ちなみに私は、ファイナルファンタジーシリーズ、最新作はまだやっていませんがごく初期のものとオンラインを除けばほとんどプレイしています。

その中でも、FF15は仲間と旅をする感じですごく好きでした。

評価はファンの中では微妙だったみたいですが私は一番好きかも、と言語化してしまうとやはり一番好きなのかもしれません。(異論はあると思います。あくまで私は。私のあのシチュエーションでFF15が一番心に沁みました。)

ちなみ私はこの主人公ノクティス王子はそんなに好きではありません。

いい部分もあるんですけどね、とうぜん主人公なので。

でも私がそう言語化すると、ノクティスがイケメンでも、この物語を知らない人には魅力的に伝わらないですよね。

ただ「つらいわ」と言っているネガティブな主人公のような印象になってしまいかねない。

これも言語化の「誤解や誤った印象を伝えてしまうことのリスク」です。

 

何かしらこの話全体の結論のような締めをしたいのですが、言語化するとこの話の結論として固定してしまいそうで怖いので今日は書くのはここまでとします。

 

思い出した!最後に言語化の最大の怖い話をひとつ。

幕末、長州藩士で奇兵隊という軍隊を率いて幕府と戦った高杉晋作(写真・イラストの人)は結核で死ぬ今際の際に辞世で「面白き こともなき世を 面白く...」と言って力尽き、最後に「吉田へ(師の吉田松陰のことか、奇兵隊の陣地のことか不明)....。」と言ったそうです。(諸説あり)
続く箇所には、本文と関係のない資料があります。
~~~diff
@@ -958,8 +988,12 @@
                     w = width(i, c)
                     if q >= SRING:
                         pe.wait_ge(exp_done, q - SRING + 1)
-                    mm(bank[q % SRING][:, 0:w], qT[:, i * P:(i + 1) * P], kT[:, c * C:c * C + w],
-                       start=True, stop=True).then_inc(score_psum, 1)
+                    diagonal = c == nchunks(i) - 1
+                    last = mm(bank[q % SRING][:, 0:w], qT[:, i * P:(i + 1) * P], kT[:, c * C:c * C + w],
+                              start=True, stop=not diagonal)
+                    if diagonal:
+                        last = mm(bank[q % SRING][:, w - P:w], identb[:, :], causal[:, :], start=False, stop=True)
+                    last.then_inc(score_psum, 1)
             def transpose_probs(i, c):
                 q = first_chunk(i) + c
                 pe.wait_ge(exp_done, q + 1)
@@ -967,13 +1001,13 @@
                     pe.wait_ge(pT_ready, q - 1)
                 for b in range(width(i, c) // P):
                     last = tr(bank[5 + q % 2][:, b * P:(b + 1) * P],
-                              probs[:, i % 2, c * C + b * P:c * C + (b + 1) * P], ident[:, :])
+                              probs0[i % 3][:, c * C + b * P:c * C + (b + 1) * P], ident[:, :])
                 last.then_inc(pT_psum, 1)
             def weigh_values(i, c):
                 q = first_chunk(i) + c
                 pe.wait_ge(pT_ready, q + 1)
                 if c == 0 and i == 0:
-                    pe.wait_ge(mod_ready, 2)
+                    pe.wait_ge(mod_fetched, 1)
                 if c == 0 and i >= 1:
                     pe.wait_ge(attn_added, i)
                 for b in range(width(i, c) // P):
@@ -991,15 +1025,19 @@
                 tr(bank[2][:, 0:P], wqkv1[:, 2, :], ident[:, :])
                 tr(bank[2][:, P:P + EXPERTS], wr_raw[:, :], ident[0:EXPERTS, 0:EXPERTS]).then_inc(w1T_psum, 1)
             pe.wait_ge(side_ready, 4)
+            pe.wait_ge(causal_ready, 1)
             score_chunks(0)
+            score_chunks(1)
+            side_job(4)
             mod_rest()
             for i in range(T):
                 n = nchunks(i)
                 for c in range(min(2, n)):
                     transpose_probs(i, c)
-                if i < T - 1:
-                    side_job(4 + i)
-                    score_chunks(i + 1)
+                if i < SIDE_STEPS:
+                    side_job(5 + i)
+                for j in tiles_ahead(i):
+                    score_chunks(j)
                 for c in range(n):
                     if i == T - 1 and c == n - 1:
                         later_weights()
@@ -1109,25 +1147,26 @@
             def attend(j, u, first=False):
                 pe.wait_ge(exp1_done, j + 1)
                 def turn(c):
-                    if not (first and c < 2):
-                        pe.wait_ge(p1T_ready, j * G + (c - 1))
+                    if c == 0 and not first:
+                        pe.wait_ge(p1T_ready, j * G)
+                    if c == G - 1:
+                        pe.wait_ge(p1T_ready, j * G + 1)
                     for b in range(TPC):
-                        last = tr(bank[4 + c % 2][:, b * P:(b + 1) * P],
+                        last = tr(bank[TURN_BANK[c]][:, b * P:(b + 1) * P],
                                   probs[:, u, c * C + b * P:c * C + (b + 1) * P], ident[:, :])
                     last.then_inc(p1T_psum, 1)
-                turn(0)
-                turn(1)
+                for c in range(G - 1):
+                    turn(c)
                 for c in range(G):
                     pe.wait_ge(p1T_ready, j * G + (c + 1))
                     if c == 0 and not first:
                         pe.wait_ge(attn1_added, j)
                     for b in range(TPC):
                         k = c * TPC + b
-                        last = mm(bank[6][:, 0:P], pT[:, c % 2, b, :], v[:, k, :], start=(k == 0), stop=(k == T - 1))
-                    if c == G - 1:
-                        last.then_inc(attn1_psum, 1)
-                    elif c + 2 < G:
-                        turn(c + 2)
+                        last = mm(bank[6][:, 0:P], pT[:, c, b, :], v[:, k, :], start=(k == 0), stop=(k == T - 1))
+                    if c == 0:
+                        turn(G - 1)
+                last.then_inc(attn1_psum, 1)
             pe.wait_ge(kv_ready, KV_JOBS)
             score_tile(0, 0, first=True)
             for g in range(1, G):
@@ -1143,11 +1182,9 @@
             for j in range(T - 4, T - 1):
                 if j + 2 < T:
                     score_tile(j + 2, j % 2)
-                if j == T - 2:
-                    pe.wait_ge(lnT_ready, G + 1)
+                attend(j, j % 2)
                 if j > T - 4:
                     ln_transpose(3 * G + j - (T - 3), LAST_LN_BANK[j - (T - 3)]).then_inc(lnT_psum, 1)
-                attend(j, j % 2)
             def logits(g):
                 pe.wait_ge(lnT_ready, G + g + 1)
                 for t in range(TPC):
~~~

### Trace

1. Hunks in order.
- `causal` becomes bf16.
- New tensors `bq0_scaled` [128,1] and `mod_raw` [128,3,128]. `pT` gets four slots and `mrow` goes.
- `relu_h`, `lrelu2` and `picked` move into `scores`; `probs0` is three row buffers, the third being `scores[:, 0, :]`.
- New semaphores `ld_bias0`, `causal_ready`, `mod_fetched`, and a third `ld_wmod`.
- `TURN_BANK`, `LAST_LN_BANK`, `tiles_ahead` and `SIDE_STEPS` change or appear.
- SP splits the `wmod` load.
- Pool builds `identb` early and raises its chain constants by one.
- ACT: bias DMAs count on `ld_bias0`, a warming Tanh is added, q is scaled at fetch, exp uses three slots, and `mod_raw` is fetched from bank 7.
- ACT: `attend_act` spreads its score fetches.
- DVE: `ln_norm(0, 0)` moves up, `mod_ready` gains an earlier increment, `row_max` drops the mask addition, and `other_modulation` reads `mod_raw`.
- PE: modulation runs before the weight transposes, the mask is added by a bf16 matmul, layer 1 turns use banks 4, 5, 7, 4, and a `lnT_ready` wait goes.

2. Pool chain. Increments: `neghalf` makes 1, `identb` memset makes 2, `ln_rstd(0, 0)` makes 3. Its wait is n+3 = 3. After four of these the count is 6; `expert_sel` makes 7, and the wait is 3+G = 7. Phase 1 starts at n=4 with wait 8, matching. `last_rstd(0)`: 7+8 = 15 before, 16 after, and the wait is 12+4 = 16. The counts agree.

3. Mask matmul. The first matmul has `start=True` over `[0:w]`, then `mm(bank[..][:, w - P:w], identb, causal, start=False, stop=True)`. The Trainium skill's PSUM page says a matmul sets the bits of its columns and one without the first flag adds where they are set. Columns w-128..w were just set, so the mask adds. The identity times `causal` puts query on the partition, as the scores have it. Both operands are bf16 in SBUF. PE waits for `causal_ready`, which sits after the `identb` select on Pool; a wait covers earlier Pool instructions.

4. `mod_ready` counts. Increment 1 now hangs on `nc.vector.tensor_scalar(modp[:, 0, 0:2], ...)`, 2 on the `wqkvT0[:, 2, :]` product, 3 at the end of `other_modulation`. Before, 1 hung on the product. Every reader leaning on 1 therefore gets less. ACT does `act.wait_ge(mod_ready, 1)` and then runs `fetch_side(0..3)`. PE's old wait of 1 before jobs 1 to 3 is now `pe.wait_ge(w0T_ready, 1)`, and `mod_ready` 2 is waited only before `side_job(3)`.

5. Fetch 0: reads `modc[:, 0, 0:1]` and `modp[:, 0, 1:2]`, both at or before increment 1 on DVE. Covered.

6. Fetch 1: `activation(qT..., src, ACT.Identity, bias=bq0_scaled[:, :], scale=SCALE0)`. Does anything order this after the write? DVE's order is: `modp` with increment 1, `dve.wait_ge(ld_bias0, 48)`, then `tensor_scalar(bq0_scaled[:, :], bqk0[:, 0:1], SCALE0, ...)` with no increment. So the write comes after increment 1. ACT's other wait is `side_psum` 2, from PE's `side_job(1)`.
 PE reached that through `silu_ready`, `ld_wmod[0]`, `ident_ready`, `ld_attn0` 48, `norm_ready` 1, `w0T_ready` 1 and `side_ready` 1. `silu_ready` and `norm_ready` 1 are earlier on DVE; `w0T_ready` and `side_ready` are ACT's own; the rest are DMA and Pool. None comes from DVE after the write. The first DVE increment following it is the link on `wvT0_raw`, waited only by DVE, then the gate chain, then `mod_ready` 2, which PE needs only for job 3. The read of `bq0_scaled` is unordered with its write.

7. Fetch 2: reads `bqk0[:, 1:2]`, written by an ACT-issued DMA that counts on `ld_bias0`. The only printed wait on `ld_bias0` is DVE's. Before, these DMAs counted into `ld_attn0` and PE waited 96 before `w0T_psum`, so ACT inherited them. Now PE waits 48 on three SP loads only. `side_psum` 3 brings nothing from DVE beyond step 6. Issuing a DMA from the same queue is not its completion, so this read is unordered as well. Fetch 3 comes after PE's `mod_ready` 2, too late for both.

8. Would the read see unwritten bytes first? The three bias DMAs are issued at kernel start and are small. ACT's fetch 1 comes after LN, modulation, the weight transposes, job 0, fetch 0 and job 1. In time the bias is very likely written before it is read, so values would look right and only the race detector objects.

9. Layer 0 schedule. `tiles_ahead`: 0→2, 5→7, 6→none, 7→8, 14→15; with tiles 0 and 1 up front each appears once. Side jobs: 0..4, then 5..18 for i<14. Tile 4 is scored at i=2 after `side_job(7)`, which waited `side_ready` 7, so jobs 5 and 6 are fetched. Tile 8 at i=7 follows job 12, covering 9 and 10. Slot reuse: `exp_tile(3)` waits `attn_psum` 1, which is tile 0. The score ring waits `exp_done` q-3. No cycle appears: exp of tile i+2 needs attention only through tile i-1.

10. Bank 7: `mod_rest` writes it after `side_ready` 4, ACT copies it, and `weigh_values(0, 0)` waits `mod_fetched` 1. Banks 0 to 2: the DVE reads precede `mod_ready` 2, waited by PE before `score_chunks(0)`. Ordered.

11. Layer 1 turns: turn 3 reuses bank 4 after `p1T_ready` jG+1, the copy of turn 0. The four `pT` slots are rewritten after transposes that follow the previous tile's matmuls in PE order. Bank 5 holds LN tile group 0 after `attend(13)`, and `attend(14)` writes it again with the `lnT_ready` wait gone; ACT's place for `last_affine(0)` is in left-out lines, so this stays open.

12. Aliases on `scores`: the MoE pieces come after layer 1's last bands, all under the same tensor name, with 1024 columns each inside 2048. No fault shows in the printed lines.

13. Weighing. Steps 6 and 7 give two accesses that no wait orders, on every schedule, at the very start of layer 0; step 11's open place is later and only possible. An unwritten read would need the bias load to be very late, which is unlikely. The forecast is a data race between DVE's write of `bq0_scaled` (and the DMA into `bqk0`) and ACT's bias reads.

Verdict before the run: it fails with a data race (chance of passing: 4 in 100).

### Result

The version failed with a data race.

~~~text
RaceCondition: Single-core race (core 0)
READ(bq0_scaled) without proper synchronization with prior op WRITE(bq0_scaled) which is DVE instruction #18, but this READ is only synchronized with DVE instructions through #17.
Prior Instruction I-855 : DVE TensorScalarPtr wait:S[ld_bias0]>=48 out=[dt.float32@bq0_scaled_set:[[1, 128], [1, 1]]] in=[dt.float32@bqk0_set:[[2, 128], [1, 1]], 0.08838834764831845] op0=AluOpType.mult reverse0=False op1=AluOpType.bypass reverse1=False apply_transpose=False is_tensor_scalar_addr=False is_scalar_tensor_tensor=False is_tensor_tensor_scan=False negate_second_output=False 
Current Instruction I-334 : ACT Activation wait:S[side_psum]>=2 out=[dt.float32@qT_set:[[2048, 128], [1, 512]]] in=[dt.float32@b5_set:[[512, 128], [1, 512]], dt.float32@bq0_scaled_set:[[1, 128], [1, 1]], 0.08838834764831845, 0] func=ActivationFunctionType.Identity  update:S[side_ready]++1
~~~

そこに立ち会った尼僧の野村望東尼(もとにと読みます)が「住みなすものは 心なりけり」と下の句を付けました。

 

晋作はきっと、面白くない世の中を面白く変えたい!と言いたかったのではないか?と思います。

だから倒幕という革命運動に奔走してきた。

ところが望東尼は、面白いことがない世の中を面白く生きるのは心次第ですよ、という話にしてしまった。
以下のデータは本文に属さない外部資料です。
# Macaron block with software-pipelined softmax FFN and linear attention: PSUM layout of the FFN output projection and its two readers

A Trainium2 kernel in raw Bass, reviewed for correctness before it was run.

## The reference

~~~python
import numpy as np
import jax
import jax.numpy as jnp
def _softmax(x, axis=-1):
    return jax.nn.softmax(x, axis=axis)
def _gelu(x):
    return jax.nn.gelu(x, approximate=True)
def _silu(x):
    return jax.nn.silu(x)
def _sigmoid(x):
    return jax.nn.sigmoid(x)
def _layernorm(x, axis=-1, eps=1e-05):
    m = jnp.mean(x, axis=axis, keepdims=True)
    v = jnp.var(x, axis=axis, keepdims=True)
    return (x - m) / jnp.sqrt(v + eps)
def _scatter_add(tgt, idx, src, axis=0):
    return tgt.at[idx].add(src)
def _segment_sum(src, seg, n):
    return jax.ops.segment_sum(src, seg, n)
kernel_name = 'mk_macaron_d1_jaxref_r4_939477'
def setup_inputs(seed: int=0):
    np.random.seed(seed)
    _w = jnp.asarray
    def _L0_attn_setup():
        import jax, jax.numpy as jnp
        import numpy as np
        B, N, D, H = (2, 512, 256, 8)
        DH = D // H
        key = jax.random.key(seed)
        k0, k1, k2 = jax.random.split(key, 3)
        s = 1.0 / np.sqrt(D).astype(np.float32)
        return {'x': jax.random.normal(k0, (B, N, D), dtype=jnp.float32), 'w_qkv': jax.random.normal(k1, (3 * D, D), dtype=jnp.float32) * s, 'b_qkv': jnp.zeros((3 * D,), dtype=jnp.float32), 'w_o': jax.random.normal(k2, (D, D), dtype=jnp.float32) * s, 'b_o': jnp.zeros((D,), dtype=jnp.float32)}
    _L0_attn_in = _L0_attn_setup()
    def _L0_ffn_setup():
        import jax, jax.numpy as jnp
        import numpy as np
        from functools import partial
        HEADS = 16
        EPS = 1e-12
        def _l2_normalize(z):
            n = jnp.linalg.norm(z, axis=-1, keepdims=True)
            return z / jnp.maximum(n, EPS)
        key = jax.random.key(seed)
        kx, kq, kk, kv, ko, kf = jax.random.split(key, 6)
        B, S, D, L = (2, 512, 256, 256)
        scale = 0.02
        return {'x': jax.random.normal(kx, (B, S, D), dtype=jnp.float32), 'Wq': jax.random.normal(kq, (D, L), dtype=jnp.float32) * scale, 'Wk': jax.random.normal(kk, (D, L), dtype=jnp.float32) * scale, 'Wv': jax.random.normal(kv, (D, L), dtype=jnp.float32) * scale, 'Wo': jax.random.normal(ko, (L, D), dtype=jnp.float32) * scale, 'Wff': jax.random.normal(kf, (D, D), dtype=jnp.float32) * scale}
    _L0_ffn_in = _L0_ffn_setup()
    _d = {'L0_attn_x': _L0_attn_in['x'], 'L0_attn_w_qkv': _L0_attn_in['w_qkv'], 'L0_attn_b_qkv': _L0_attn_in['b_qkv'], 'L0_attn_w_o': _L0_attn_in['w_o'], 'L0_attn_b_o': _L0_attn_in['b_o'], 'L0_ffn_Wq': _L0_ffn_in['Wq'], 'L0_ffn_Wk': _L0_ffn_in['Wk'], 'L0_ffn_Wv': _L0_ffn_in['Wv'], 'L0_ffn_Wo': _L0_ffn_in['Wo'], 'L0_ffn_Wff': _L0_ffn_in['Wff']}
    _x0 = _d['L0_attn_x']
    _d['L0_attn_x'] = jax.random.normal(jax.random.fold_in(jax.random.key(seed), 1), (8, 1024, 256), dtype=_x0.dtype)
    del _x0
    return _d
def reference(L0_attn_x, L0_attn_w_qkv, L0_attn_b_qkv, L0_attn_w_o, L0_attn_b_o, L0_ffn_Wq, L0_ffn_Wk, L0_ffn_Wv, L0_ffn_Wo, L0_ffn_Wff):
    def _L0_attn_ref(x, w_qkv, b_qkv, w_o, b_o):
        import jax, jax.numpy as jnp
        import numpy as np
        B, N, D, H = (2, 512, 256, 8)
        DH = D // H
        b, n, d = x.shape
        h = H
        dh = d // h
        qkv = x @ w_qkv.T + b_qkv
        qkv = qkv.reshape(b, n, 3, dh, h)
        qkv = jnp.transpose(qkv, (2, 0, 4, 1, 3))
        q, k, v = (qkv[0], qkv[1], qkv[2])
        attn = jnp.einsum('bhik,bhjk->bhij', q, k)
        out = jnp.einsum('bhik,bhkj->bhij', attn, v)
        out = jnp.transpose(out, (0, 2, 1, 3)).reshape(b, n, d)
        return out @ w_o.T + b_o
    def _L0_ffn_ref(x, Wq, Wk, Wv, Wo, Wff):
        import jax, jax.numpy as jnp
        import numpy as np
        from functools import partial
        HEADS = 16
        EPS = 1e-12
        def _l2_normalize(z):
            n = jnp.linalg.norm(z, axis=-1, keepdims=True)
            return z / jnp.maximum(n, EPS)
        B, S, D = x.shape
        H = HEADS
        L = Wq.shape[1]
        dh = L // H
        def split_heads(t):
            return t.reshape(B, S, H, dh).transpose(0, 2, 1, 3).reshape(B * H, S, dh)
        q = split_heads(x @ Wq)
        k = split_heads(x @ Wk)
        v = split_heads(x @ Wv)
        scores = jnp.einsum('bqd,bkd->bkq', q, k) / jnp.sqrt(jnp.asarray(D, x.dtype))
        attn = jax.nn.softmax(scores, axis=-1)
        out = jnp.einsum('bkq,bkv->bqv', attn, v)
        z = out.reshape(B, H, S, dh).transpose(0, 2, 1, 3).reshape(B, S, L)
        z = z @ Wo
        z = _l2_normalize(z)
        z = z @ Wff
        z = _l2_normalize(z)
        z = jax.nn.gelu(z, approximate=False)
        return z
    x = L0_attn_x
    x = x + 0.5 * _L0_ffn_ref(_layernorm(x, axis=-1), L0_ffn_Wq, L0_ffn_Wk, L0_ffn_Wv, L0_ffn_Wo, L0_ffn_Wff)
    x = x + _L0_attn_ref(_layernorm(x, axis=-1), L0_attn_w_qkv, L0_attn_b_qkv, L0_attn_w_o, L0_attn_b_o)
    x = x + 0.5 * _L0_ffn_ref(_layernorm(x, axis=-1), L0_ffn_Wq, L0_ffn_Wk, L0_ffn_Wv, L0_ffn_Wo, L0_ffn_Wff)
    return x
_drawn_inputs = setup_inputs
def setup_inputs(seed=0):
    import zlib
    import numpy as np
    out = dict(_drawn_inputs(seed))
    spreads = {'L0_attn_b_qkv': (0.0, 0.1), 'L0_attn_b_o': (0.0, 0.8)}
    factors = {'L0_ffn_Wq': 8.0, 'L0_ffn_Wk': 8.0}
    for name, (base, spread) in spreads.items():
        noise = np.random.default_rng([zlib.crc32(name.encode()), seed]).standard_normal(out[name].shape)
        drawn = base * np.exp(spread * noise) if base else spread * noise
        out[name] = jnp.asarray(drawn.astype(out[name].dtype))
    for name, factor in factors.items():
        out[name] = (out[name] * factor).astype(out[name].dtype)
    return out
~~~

そんなこと、革命運動する人が言うかな?と思いませんか。

「世の中面白くしてやるぜ!」と激しく思っていたのに「心がけ次第で面白くもなるよ。」というすごく穏やかなものに変えられてしまった。

言語化って怖いです。真逆のイメージになってしまう。

 

でもこれは実は晋作が死ぬ数年前に詠んだ短歌だとも言われます。

晋作「なあ、モトニ。つまらない世の中を生きるのって結局自分の考え方次第だよね。」

望東尼「そうですよ。どう生きるかなんてあなたの心次第よ。」

晋作「一緒に短歌にでも作ってみようか?」

晋作「面白き こともなき世を 面白く」

望東尼「住みなすものは心なりけり」

晋作「面白いなあ。」

と、こんな会話の中から生まれたとすれば、それはそれでよい短歌ですよね。

 

後半の説はマイナーで本当かどうかわかりません。

知らない人は望東尼の蛇足と思っています。

または心がけ次第で面白くできるという話だと思っています。

 

私は下の句は余白でよかったと思います。あえて言語化しなくても。